═══ Data for analysis ═══

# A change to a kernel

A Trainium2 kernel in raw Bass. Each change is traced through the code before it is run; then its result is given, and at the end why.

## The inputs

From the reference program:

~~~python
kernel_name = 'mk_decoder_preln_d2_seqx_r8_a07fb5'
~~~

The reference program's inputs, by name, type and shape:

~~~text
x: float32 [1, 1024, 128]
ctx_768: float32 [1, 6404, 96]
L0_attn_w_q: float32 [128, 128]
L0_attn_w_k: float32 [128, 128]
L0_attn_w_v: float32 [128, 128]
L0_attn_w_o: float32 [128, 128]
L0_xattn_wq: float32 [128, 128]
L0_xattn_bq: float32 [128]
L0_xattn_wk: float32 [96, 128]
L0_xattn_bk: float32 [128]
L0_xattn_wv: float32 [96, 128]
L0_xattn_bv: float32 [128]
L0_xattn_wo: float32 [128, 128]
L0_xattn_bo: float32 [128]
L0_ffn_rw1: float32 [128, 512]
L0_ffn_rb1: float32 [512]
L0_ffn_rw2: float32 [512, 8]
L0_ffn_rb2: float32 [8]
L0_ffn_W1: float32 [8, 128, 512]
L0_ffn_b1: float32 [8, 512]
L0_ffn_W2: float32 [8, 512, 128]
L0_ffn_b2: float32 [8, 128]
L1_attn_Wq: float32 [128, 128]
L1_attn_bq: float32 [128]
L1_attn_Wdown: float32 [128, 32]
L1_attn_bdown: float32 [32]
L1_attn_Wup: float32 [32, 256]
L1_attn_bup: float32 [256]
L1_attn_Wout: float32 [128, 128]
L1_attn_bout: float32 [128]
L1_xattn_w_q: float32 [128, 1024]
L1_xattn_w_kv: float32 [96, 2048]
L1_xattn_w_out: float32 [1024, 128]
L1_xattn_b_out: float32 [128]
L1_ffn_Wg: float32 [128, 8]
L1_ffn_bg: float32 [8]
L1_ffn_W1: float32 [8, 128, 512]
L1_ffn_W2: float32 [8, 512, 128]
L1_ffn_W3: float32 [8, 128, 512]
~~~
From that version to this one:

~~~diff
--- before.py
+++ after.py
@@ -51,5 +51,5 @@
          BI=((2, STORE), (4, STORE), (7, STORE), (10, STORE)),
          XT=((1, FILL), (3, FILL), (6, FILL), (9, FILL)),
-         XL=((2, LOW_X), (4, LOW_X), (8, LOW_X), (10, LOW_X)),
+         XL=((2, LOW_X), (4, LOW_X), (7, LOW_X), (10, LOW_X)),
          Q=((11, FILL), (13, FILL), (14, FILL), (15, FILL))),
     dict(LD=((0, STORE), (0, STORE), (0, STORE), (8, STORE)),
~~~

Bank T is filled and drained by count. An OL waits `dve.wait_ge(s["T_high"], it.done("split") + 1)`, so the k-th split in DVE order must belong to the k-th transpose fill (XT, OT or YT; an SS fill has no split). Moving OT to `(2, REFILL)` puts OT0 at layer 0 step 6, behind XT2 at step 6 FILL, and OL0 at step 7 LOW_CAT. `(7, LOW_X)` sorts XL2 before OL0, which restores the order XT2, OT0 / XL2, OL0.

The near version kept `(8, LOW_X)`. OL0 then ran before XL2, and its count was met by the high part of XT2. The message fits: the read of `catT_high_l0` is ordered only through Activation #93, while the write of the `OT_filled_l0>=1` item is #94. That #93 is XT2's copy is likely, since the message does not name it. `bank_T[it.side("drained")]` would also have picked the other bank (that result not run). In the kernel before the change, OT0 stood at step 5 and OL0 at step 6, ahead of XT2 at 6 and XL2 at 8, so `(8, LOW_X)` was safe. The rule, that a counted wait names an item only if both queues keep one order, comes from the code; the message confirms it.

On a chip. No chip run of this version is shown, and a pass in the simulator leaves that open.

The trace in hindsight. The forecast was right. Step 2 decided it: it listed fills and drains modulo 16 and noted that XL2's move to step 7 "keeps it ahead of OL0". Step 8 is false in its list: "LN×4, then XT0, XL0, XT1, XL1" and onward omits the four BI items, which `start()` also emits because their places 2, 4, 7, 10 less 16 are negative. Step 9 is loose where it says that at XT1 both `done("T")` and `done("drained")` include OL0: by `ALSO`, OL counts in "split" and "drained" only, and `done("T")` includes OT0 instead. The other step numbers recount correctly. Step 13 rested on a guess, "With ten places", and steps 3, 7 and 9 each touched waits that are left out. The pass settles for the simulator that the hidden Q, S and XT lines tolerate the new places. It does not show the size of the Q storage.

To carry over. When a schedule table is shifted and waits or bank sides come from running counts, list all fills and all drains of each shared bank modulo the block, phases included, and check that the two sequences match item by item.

═══

> **Assigned task**:
Among the records above, find the lines where the word "inputs" appears and copy them.

> **Task answer**:
## The inputs
The reference program's inputs, by name, type and shape:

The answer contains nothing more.